Einstein claimed God was in the details. I thought about that and came to disagree. Nothing deep. I don't believe in any supernatural entity who keeps an eye on me. What I thought was,"Life is in the details." Look closely. Stay awhile. Inspect, examine, dawdle, wonder. My theory is if you stop and watch and wait and wonder, life is longer than when you rush through it. It goes by more slowly, and it's chock full. Take your time. Give yourself over. Examine the tiniest thing. Lose yourself. Yes, lose yourself. These things take time, and isn't that what we want? Time! "Be here now." Not my original idea at all. Many saints and sinners eons before me have said the same thing in their own way. Right this instant, out my window, I am watching summer turn to fall. Different bird songs. Pumpkins. Crisper air. What am I watching? Nothing changes except me. I slow down and search for color.
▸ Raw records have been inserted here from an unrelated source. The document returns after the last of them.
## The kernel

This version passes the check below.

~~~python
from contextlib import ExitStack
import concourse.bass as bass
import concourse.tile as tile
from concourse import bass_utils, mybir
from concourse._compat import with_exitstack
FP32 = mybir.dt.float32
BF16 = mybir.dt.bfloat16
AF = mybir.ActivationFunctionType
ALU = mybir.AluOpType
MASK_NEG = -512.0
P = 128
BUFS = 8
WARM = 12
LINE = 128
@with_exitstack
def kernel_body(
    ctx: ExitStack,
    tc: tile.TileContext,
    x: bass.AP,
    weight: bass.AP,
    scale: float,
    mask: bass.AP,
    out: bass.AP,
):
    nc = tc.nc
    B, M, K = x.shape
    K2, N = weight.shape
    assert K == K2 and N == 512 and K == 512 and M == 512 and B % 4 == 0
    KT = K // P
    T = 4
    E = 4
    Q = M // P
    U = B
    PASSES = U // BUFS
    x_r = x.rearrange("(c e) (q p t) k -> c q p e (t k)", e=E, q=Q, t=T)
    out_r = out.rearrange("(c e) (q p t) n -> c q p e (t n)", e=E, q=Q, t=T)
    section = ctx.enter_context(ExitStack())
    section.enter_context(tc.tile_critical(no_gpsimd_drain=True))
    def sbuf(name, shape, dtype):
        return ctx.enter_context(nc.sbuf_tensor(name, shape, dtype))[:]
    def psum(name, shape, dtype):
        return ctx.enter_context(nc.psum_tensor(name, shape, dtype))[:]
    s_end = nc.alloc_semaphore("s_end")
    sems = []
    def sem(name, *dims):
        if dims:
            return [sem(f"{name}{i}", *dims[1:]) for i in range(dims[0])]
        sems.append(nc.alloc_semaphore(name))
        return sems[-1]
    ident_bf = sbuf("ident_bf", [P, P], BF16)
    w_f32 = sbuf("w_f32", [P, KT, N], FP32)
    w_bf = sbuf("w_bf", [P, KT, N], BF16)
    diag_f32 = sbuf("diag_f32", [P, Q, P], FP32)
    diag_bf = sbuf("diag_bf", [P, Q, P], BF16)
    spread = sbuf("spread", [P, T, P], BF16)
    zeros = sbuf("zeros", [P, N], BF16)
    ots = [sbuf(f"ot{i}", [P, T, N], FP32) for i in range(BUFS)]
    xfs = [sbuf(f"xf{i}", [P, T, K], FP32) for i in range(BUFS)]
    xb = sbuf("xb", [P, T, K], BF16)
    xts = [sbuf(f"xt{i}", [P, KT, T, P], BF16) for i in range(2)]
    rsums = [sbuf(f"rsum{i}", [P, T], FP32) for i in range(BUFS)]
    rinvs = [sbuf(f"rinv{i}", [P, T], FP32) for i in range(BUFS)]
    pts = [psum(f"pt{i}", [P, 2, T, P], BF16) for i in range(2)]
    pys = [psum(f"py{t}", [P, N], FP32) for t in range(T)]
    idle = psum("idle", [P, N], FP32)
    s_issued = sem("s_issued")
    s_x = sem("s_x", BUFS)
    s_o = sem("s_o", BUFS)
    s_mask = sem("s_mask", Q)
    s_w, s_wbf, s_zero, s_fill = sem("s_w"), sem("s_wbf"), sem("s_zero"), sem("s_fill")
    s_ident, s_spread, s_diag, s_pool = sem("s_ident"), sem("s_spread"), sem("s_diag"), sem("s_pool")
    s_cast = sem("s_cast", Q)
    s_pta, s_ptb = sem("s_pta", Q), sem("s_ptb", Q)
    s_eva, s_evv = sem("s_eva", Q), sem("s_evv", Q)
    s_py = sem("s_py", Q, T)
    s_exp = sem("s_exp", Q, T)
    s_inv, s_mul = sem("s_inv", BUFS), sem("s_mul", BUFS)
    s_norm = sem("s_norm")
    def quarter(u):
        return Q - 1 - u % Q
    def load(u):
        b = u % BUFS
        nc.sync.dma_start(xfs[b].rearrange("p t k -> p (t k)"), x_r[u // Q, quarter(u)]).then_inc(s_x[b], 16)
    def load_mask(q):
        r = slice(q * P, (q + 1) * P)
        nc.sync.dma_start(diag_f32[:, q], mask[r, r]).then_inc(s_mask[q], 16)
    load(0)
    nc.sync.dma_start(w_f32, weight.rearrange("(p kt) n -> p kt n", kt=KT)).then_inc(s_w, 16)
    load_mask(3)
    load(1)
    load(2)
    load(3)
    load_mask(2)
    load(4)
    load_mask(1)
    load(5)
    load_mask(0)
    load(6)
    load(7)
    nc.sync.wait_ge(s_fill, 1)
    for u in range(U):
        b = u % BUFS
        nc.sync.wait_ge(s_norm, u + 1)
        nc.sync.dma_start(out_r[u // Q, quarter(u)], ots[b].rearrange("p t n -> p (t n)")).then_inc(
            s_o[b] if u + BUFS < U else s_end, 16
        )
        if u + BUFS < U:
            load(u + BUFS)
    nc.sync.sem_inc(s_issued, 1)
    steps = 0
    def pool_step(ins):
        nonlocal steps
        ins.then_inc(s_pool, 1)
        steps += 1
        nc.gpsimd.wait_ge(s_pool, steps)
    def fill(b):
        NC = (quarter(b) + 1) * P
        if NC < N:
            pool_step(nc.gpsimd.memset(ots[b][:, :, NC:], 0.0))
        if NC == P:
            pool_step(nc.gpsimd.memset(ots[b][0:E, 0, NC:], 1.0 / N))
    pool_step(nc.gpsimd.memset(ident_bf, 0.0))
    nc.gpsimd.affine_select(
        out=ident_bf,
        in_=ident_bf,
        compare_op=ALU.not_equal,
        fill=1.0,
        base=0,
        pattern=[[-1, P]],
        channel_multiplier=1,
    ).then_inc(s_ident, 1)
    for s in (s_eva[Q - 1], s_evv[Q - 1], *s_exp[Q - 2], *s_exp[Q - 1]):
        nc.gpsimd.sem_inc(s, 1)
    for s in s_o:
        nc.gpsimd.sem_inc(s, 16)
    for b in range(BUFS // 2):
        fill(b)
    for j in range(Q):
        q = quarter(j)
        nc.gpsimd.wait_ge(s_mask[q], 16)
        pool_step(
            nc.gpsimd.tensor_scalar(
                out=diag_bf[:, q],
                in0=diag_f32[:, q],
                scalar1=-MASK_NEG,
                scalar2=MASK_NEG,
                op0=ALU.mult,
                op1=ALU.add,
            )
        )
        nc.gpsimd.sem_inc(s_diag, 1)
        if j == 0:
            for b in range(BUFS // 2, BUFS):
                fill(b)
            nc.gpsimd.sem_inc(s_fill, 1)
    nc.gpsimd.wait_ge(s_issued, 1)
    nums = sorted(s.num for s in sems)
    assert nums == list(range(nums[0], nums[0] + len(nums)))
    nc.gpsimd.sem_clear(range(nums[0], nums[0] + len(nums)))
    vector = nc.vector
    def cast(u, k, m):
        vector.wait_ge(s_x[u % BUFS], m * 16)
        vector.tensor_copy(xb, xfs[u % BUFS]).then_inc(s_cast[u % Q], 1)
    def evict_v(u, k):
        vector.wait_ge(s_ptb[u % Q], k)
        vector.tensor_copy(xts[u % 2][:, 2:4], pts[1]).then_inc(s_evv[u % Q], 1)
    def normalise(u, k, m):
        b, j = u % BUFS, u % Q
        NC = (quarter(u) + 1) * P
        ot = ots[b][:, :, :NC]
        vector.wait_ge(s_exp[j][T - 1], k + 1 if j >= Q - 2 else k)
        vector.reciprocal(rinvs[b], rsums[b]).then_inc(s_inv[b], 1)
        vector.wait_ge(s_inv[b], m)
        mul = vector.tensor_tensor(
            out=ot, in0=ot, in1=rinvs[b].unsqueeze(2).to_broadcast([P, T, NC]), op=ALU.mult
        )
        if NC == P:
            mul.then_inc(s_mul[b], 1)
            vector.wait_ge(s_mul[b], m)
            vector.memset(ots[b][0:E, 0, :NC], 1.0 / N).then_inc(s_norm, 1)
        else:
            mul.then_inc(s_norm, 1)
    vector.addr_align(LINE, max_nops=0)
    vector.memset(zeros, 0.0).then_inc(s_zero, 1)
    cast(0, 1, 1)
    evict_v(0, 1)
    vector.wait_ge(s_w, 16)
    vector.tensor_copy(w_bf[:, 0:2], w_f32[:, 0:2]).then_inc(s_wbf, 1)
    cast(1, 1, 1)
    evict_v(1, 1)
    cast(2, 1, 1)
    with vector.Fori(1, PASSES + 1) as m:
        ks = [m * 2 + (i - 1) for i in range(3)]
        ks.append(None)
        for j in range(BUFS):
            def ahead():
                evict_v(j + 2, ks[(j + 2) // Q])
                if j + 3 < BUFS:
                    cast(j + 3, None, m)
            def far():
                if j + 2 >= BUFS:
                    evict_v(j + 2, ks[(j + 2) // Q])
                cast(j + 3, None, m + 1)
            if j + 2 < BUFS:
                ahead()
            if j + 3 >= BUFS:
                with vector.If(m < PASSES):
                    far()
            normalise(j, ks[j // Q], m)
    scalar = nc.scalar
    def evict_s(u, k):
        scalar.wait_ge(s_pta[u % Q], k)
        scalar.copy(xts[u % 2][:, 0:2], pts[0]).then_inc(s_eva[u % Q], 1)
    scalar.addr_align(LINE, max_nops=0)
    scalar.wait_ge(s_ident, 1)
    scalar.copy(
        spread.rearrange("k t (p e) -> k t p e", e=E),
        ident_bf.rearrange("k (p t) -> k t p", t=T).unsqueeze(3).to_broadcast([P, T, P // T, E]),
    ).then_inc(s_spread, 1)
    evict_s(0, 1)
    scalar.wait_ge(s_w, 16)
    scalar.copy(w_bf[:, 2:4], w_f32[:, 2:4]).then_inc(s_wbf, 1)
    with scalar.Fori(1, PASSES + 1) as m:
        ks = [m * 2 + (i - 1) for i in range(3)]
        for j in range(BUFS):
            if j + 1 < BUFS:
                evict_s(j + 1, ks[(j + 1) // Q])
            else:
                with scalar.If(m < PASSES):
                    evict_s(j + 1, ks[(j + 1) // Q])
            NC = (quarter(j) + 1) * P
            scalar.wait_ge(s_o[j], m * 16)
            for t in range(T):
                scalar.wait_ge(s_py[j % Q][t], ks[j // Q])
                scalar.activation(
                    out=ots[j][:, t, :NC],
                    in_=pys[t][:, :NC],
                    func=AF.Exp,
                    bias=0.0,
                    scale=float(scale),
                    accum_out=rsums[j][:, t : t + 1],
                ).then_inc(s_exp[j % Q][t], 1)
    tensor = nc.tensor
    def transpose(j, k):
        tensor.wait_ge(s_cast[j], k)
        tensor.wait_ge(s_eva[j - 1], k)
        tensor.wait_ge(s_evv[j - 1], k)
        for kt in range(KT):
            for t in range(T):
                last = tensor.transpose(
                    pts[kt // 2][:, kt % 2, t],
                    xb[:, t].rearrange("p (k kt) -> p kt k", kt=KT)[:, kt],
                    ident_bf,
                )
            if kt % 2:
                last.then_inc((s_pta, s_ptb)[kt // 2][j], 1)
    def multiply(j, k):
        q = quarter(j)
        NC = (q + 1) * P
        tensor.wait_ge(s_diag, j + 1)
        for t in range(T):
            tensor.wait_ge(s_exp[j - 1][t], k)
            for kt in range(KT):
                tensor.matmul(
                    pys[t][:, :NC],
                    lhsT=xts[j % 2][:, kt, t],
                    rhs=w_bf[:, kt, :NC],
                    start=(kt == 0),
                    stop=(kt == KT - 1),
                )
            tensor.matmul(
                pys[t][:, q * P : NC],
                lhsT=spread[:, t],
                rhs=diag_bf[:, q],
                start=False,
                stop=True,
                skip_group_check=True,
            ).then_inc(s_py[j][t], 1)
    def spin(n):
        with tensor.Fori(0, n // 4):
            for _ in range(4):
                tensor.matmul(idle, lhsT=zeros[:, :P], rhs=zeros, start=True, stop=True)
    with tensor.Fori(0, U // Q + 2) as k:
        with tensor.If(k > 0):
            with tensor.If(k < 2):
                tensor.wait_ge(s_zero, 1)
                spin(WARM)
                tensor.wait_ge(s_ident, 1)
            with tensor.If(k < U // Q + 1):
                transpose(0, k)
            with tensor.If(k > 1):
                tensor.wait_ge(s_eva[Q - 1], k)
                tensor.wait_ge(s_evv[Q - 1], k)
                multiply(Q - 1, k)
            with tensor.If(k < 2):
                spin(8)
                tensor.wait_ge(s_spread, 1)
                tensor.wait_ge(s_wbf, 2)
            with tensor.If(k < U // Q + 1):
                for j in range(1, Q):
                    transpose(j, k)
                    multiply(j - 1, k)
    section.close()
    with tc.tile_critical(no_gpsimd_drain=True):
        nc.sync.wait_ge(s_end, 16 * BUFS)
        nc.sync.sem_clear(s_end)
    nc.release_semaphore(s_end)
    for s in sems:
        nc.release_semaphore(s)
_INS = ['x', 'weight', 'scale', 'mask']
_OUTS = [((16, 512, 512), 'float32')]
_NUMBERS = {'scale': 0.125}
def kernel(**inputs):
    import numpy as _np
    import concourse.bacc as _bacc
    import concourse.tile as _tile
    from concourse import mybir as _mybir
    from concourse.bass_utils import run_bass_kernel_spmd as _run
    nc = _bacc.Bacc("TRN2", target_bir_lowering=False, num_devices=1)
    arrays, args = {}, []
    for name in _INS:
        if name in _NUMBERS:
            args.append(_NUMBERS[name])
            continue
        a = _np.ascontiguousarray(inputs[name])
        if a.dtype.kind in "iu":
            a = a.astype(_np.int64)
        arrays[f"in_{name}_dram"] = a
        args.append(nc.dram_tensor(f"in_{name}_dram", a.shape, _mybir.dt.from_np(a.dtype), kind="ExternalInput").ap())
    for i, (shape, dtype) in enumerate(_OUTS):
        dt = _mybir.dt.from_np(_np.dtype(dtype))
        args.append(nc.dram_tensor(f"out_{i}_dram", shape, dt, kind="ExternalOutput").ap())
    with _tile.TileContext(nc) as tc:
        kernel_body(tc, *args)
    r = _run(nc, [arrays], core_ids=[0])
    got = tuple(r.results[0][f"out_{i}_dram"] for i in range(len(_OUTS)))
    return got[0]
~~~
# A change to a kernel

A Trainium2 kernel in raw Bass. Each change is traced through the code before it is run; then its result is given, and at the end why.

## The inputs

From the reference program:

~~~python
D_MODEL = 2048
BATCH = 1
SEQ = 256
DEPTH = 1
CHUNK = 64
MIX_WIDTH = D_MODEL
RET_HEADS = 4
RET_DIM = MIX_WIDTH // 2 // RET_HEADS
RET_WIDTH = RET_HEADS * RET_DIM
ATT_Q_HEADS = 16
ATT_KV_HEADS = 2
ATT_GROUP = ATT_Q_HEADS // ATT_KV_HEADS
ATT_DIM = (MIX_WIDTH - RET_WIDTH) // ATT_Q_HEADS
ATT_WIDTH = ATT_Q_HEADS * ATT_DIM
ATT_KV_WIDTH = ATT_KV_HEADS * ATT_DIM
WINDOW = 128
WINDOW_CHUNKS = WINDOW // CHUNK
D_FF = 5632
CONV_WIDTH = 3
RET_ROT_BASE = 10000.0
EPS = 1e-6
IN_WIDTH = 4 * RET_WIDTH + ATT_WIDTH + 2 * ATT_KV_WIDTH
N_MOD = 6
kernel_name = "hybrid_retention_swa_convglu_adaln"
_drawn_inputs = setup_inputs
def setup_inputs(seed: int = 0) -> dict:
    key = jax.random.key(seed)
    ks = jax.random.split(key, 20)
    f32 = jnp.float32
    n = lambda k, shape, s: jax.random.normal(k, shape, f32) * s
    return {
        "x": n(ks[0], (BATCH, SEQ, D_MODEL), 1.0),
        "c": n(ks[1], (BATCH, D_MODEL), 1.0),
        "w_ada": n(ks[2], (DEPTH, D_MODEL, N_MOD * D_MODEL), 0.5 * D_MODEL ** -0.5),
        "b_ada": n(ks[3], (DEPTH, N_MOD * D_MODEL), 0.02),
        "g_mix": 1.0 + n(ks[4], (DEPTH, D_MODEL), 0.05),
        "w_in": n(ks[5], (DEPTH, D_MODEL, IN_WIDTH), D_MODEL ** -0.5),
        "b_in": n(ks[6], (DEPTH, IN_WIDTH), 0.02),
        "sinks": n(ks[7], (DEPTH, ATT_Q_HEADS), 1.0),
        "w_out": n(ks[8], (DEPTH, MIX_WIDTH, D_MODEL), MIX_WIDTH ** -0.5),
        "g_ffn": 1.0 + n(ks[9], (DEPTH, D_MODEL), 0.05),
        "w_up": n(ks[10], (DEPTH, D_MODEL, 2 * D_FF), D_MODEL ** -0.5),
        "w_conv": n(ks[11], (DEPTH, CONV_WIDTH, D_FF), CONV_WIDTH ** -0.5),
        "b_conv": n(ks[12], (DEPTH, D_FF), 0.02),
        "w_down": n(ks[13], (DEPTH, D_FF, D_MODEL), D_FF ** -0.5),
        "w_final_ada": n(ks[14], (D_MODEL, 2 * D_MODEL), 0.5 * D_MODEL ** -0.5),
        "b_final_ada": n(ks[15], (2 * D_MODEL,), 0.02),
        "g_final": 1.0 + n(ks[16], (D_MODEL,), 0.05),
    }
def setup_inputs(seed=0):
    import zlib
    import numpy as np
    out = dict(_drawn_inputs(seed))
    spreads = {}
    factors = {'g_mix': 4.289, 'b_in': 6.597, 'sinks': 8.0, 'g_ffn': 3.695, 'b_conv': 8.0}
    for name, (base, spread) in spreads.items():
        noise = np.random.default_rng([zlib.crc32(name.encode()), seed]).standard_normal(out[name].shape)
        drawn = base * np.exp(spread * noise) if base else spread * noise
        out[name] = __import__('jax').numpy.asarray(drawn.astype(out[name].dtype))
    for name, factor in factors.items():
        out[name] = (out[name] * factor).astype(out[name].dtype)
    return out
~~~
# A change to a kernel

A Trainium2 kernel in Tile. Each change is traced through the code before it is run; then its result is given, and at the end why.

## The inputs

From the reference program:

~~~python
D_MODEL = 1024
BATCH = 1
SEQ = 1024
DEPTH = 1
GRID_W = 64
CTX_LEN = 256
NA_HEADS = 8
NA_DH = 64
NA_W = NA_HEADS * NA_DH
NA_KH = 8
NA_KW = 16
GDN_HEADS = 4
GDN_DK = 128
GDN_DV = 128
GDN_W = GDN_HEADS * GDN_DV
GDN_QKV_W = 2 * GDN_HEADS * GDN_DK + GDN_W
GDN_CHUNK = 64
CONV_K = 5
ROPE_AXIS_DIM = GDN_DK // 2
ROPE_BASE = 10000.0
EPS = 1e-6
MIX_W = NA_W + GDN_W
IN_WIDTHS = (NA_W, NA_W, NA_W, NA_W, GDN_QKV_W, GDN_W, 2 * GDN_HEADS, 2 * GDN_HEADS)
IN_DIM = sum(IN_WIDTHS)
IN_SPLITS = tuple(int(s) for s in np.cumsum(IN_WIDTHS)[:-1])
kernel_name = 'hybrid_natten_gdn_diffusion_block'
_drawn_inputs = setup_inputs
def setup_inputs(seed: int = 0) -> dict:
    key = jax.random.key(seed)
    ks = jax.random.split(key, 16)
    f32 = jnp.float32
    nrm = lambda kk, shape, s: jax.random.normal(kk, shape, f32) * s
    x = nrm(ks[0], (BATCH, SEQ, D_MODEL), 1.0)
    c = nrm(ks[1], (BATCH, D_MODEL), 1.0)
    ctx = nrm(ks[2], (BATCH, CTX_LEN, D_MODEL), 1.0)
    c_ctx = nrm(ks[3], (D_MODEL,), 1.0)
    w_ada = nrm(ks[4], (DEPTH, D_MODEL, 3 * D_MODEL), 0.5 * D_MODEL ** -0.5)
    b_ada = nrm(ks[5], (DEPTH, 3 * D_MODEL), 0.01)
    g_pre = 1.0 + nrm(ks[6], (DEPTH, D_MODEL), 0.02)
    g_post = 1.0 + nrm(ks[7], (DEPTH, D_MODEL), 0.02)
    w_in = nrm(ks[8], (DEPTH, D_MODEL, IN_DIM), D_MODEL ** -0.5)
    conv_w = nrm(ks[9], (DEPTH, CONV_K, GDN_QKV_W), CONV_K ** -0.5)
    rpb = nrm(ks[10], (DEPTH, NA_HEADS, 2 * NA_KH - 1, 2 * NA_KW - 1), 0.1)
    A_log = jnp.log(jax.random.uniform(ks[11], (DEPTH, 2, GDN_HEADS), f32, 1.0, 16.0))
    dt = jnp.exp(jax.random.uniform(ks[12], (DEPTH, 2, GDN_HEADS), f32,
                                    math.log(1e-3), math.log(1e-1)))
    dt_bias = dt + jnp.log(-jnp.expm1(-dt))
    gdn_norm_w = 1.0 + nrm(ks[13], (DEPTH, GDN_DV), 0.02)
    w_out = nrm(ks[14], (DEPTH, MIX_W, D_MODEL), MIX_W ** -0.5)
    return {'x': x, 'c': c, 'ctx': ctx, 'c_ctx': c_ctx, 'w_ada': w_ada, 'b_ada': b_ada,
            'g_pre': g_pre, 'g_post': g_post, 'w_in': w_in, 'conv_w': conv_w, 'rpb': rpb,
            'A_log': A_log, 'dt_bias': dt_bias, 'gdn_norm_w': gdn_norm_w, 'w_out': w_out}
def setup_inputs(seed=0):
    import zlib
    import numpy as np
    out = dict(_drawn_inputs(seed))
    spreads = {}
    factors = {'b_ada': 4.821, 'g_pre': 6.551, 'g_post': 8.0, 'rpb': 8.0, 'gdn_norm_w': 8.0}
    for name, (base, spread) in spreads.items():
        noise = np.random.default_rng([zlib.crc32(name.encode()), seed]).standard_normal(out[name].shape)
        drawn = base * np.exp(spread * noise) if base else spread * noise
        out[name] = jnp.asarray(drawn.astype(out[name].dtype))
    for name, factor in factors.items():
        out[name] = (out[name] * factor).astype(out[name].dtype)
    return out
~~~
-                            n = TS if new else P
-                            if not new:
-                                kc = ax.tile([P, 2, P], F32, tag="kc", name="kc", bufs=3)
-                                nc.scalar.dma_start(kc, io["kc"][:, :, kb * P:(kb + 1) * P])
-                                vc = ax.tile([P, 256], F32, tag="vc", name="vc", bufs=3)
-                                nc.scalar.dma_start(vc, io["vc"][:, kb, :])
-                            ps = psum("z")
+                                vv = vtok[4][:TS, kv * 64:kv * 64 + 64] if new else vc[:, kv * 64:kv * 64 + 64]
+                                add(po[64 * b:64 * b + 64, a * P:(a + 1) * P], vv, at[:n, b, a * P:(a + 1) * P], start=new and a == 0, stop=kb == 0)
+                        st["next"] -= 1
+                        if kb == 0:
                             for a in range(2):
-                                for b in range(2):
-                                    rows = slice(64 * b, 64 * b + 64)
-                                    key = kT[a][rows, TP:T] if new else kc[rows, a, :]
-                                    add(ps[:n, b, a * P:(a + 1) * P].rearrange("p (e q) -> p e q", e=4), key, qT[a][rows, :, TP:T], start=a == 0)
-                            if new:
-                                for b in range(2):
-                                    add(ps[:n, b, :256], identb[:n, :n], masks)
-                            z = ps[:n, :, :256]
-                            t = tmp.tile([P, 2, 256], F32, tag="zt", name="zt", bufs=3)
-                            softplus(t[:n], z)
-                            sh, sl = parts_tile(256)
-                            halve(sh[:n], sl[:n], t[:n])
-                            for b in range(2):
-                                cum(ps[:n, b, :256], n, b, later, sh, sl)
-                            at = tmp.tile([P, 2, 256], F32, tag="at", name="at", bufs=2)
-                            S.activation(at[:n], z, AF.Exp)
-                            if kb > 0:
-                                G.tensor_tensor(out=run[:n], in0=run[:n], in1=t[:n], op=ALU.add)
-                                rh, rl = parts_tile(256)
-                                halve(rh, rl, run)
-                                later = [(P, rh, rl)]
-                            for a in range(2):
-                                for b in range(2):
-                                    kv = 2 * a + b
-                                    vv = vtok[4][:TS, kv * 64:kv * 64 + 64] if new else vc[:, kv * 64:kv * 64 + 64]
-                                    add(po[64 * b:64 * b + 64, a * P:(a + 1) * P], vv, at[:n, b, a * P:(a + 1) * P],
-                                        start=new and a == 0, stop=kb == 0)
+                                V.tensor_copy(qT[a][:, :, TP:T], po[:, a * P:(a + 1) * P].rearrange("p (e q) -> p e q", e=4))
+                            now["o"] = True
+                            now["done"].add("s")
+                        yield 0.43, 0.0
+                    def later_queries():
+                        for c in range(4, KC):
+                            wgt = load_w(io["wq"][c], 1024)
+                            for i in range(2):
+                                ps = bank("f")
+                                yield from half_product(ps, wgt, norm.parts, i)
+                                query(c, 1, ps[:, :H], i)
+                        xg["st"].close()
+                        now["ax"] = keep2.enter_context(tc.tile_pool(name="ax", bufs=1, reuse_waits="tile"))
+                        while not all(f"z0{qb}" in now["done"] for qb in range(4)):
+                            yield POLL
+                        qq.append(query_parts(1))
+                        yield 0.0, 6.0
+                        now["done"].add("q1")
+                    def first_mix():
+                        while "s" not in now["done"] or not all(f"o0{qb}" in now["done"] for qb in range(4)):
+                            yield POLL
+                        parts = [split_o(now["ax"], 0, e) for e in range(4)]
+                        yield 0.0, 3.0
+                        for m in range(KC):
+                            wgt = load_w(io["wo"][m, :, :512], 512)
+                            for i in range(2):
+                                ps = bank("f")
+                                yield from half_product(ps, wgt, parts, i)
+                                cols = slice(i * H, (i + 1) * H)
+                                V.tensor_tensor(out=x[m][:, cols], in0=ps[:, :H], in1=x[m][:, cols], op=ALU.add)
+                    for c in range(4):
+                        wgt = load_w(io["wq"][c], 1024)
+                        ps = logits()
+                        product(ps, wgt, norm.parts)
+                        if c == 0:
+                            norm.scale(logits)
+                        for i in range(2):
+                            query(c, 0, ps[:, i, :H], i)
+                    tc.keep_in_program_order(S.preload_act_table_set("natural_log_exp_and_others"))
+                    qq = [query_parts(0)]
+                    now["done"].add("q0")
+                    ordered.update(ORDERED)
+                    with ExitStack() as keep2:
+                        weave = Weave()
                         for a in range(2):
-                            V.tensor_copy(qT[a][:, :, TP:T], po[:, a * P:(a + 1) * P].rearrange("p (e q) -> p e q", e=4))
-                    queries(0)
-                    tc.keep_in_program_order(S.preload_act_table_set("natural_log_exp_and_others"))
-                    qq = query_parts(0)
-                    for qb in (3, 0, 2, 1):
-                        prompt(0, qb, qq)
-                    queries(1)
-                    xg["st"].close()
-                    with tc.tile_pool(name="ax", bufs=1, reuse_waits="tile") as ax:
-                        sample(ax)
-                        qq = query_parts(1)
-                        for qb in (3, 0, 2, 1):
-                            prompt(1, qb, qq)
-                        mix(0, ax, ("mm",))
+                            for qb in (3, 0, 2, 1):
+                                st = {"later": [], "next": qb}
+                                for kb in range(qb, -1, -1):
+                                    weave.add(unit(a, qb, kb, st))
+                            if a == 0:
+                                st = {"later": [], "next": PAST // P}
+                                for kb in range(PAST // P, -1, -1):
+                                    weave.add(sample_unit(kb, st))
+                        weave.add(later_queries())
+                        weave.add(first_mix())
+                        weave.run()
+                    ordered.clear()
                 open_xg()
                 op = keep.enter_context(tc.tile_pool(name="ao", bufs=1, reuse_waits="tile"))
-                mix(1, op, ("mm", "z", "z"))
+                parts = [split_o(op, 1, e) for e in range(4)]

It will be there whether it is now or not. 

There are people I love, people I have loved, people I may come to love, people I will never love. Those are the ones I banish. Those who have loved me are fun to play with. I enjoyed myself with many of them. Sometimes I even enjoyed them a lot, but what stayed me as I lay in that hospital bed were the people I have truly, deeply loved. Not too many. A few. What would I have done without them? Who else would tolerate my quirks and foibles, my corny jokes, my mistakes? Who else would truly cheer my victories? No ulterior motive other than sharing the pleasure of life at that moment in time.

And I love and have loved each one. The beauty of it is that each love carries its own feelings. Every season is the same and new. 

I don't want to look away. I want nothing more than to be here right this instant doing and seeing exactly what I'm doing and seeing.